‘You have a short memory,’ she said; ‘but yet if you remember we met only the other day.’

Then there was a little pause, and then Mr. Swinford said in a tone which was half rage and half contempt:

‘I thought I made my sentiments clear enough that day: but I might have known——’

‘Yes,’ said the lady, ‘I think you might have known; but I don’t blame you, Leo, your views and mine don’t agree, and never will; all the same you can take off your bulldog and make him understand that the house is free to your relations. I needn’t trouble you otherwise; of course I have come to see your mother, and I hope I know my way.’
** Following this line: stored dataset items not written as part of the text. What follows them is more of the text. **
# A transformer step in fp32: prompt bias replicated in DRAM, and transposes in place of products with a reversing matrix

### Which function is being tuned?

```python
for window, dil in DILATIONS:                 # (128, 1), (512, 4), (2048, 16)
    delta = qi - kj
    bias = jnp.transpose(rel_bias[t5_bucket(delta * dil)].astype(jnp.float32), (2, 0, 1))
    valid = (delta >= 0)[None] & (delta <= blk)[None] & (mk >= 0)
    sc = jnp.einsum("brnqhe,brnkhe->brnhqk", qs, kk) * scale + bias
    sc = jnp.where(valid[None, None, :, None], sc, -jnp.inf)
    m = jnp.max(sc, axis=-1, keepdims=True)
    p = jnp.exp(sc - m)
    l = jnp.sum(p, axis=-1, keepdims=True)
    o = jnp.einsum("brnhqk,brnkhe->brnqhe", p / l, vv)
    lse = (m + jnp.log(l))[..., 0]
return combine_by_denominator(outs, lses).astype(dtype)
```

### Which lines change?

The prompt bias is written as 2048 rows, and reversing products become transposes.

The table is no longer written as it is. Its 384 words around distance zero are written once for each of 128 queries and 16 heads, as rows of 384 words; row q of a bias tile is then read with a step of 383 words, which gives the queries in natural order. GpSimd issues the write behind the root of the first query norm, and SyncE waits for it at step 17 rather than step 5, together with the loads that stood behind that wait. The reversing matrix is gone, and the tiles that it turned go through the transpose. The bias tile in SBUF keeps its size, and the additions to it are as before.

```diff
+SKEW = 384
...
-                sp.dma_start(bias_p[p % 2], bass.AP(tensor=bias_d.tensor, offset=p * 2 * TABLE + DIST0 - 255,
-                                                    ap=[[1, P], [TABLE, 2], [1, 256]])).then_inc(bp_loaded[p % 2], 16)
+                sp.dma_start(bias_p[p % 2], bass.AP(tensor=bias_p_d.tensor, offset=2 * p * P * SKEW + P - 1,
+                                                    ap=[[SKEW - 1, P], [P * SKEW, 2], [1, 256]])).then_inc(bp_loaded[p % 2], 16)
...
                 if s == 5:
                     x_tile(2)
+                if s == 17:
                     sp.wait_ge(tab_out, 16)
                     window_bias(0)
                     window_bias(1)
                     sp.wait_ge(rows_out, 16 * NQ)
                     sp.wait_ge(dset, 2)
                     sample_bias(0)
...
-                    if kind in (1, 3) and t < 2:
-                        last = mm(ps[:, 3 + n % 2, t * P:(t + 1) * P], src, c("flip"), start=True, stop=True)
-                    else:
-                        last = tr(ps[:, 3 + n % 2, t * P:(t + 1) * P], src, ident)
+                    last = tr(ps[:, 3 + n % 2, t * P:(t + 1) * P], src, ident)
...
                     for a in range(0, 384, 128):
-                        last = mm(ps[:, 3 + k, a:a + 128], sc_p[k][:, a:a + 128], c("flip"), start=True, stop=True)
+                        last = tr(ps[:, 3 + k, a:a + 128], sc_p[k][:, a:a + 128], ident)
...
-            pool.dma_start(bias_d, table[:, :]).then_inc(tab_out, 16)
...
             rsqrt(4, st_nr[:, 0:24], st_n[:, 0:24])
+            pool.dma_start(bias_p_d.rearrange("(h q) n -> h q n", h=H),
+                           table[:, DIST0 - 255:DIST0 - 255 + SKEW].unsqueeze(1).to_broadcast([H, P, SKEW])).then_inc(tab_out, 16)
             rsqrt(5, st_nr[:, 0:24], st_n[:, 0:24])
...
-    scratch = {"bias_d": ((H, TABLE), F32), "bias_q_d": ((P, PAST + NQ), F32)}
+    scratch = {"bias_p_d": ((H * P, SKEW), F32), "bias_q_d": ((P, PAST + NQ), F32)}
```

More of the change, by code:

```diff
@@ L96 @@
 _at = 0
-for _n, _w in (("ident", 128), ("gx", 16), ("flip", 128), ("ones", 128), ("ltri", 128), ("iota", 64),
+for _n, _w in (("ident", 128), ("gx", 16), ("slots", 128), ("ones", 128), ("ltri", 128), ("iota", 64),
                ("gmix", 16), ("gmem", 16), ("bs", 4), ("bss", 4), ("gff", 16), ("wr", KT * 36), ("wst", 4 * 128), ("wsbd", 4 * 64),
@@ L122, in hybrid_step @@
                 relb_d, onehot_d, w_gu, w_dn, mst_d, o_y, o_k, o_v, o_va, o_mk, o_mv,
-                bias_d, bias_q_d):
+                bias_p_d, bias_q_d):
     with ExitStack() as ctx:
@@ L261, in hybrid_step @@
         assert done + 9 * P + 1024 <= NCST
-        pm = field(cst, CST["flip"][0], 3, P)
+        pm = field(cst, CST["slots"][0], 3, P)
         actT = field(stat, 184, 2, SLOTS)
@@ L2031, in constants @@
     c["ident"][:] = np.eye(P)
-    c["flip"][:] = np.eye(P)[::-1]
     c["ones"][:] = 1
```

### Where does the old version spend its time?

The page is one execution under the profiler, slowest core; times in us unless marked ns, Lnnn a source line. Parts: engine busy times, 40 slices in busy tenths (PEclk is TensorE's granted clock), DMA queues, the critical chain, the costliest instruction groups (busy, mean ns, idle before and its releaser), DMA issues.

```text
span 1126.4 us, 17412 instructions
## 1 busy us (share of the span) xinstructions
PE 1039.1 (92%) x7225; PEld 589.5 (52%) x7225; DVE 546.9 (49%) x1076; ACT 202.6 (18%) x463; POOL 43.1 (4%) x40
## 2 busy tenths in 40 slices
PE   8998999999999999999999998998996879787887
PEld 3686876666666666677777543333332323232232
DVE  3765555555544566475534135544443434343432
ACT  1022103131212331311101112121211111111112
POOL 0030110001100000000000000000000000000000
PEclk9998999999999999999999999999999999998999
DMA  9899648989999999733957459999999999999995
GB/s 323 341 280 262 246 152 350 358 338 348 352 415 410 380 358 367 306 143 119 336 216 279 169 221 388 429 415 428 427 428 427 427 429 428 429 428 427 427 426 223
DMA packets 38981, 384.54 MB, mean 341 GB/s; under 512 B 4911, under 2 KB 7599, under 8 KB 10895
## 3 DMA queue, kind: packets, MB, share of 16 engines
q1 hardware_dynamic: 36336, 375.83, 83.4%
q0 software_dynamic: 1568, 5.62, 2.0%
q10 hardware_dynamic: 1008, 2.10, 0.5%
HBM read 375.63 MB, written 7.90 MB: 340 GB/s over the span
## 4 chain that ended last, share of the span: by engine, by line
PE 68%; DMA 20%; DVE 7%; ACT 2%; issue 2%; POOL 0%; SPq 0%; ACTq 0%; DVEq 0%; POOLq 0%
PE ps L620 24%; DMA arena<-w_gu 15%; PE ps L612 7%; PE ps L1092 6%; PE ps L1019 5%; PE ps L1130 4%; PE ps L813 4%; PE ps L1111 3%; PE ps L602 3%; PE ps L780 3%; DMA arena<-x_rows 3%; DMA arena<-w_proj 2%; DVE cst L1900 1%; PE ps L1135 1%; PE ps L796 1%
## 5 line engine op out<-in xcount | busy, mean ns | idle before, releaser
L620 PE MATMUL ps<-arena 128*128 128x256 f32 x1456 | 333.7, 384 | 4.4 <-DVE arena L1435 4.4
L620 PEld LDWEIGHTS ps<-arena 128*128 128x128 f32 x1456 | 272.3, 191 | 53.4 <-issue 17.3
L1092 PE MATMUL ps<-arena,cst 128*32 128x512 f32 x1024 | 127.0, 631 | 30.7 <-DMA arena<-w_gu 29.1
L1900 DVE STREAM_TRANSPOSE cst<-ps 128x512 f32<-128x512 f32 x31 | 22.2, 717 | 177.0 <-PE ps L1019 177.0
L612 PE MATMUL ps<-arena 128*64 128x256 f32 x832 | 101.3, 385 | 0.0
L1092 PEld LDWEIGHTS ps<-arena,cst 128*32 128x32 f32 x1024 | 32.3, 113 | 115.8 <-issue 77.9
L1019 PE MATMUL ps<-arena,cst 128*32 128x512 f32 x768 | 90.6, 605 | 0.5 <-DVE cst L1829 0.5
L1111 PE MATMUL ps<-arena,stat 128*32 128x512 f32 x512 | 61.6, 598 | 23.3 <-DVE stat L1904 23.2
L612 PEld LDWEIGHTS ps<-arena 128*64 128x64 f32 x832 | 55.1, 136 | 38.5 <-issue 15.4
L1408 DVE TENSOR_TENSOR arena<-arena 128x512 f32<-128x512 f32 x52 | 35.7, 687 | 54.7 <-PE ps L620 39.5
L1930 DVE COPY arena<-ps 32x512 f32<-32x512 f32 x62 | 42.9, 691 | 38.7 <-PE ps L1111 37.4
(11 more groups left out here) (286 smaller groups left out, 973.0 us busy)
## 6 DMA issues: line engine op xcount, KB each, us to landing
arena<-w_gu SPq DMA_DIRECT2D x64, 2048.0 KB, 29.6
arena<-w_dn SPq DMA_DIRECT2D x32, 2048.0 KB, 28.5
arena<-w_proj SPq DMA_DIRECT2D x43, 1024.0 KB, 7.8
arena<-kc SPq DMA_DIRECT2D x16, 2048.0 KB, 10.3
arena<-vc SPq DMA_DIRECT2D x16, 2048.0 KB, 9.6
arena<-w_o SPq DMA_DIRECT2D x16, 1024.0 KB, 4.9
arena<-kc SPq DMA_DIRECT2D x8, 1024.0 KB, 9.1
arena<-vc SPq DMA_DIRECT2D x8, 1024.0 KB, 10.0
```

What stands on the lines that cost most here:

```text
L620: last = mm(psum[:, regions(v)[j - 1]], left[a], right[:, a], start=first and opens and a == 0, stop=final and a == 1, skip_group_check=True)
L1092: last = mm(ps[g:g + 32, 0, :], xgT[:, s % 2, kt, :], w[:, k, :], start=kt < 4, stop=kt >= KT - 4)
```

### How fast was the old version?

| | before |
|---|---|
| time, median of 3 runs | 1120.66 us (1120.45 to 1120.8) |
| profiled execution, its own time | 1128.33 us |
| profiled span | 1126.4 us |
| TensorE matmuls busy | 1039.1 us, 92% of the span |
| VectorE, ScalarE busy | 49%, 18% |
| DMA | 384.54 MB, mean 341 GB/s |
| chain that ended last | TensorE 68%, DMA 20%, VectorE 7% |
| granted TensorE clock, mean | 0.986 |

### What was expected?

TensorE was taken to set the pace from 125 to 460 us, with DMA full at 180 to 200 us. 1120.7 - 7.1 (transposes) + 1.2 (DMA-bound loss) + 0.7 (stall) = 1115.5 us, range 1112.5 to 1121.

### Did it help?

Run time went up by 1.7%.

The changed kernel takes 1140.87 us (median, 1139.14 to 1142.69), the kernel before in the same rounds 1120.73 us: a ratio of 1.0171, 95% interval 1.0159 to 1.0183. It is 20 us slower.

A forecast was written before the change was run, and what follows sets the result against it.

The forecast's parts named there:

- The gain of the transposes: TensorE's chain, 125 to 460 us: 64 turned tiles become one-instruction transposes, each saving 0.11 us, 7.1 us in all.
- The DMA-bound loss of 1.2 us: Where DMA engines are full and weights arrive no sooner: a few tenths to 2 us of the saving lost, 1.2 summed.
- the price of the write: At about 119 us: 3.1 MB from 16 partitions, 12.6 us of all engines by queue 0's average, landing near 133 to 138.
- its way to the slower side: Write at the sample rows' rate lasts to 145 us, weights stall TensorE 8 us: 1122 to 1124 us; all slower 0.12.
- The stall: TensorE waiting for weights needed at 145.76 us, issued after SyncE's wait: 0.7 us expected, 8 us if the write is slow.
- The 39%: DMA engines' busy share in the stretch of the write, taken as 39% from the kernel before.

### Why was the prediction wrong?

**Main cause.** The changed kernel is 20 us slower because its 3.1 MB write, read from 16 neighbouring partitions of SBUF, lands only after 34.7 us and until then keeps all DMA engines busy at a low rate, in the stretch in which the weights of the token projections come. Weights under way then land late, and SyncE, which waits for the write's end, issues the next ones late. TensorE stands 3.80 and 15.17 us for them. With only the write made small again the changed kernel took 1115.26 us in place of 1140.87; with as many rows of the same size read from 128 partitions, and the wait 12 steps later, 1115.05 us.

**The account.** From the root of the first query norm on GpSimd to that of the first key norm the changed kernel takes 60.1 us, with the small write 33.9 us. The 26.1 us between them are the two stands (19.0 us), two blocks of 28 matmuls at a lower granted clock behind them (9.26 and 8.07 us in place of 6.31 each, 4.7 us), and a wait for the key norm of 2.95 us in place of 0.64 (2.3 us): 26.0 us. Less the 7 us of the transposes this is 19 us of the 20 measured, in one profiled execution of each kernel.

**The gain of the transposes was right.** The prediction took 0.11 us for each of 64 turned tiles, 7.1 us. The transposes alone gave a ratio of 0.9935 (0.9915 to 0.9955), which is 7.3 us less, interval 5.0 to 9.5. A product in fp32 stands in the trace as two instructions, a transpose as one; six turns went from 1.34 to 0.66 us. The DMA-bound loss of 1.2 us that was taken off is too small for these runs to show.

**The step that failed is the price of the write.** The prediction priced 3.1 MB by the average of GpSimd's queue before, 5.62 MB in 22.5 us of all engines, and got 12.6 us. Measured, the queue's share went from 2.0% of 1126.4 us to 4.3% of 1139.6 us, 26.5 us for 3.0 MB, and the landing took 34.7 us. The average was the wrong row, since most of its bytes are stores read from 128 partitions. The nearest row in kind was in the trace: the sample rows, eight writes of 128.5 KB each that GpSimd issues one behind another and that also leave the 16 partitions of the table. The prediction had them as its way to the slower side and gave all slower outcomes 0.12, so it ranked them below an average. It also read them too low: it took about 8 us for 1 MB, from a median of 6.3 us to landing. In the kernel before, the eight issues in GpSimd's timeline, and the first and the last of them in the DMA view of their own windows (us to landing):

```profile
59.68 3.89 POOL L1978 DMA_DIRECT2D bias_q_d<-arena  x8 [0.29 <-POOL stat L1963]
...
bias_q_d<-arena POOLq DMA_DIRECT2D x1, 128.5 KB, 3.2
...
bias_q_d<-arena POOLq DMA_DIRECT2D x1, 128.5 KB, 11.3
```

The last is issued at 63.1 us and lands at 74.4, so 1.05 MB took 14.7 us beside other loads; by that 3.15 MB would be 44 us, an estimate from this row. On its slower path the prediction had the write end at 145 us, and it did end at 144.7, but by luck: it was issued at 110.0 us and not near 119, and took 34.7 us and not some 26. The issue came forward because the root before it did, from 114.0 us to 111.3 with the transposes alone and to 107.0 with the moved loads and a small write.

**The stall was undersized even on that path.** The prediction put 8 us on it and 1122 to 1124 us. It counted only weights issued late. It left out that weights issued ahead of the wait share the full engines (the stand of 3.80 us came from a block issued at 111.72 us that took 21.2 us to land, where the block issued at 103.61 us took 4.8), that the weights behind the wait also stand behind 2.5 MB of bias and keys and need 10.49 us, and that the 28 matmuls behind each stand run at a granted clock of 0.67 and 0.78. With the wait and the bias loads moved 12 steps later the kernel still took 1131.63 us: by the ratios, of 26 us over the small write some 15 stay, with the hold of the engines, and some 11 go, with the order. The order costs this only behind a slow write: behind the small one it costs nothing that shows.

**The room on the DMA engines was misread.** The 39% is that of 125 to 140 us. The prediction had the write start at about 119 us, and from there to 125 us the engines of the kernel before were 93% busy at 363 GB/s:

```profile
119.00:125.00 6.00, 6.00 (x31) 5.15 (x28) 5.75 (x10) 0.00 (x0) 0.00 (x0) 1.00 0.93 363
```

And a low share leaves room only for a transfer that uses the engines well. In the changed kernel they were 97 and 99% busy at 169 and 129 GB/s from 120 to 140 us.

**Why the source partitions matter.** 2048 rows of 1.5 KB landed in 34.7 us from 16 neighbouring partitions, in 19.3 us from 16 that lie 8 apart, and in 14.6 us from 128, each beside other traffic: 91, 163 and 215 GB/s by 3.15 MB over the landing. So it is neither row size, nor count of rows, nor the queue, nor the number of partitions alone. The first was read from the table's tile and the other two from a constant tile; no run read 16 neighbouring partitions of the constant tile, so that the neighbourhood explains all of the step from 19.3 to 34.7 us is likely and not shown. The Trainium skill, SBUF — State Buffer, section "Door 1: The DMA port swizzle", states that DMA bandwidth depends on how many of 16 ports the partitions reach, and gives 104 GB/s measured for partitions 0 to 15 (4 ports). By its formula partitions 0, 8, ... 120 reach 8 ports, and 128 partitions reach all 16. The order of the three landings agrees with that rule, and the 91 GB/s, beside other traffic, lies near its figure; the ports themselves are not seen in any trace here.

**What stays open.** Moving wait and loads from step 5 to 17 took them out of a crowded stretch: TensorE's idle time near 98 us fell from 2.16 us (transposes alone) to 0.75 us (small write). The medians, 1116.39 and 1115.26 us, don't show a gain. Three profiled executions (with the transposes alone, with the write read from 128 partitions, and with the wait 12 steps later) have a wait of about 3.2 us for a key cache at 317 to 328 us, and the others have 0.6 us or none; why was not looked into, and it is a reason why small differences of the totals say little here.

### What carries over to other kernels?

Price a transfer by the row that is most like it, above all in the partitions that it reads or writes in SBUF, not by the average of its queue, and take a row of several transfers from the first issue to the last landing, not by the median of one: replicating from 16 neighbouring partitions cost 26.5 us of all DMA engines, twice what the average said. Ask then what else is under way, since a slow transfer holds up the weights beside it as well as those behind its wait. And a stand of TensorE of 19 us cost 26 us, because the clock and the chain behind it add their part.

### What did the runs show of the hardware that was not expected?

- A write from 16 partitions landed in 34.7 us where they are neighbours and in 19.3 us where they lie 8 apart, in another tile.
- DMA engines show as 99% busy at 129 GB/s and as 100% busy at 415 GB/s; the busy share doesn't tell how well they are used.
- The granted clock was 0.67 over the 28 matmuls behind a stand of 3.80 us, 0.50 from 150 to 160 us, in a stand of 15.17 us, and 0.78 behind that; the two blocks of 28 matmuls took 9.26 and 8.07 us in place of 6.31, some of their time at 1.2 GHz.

Morris behind his pillar beheld aghast an alert shadow glide through the gloom across the hall and up the stairs. There was now so little light that she looked like a ghost, a darkness moving through the gloom, but in no other way ghostlike, quite vigorous, full of life. The man could not move; he was humiliated in his tenderest point—a relation! and to think he should have made such a mistake; but on the whole, Morris was consoled by the fact that it was a relation; relations are not always equals, they are not always friends; sometimes the people of the house would prefer to have them shut out. If it had been a lady of a county family, perhaps, or some intimate friend, it would have been different. He gradually began to raise again his drooping spirits; he was about to start away from his post of observation when his master called him briskly, having probably heard the noise of his retiring feet. Morris did not like to be caught eavesdropping; he was a functionary of a very high ideal; he allowed a moment to elapse, during which he judiciously and stealthily edged further off, and answered, as from a distance, ‘Did you call, sir?’ with the air of a man who has heard imperfectly, being so far off.

‘Come here, quick,’ said Leo impatiently. ‘Morris, I want to speak to you about that lady; you refused to let her in.’

‘I am very sorry, sir, very sorry if I made a mistake; but my lady’s orders are, after half-past five, no one, unless there’s an exception.’

‘Just so, you are quite right; but probably there will be an exception; I don’t suppose my mother knew Mrs. Brown was here; she is a very old friend. Of course you must take my mother’s orders on the matter; but I suppose an exception will be made.’

‘Of course, sir,’ said Morris politely, with a sense of giving way from his absolute right as guardian of the Swinford House; ‘if it’s your—or my lady’s wish——’

This sacrifice made the master of the house laugh, and cleared his brow for the moment; and presently he retired into the great gilded pillared room which was the library. He was not without a little pride in the grandiose decorations which had been his ancestors’ doing; but as he cast his eye round the great room, with the gilded gallery that ran round it, he thought, with a sigh, of the luxurious apartment in Paris in which he had been brought up. The one was so warm and gay, the other so glittering and cold; he believed there were a great many dummies on those huge shelves; unquestionably there were a great many worthless books; it was too big, too grand, too full of pretension to be made a home of, and everything was new and laborious and dull around him, even his own unaccustomed works of beneficence, which had been amusing at first. Had he been allowed to give up a portion of his income in order to make happy all the poor people without any trouble to himself!—but he had begun to be bored by Miss Grey and her intimate knowledge of everybody’s wants, and to cease to be amused by the curate, who was all for shutting up the public-houses, those public-houses which Leo, in the toleration of his foreign training, looked upon as the only means of necessary relaxation which the poor people possessed. There was only one thing among his new surroundings that did not cease to amuse him, and that was the little, the very little drawing-room in which of an evening he found Lady William sitting in the firelight, and where he could talk of all that was in his heart. It was, perhaps, a little later than usual, for he had been detained by various matters of business, but still it was not too late, and in a few minutes more he had put on the coat with the fur lining which had made such a sensation in Watcham, and was walking very briskly down the avenue, with the gloom deepened and the vexation lightened, wondering how much he might tell her, and whether she would remember Mrs. Brown.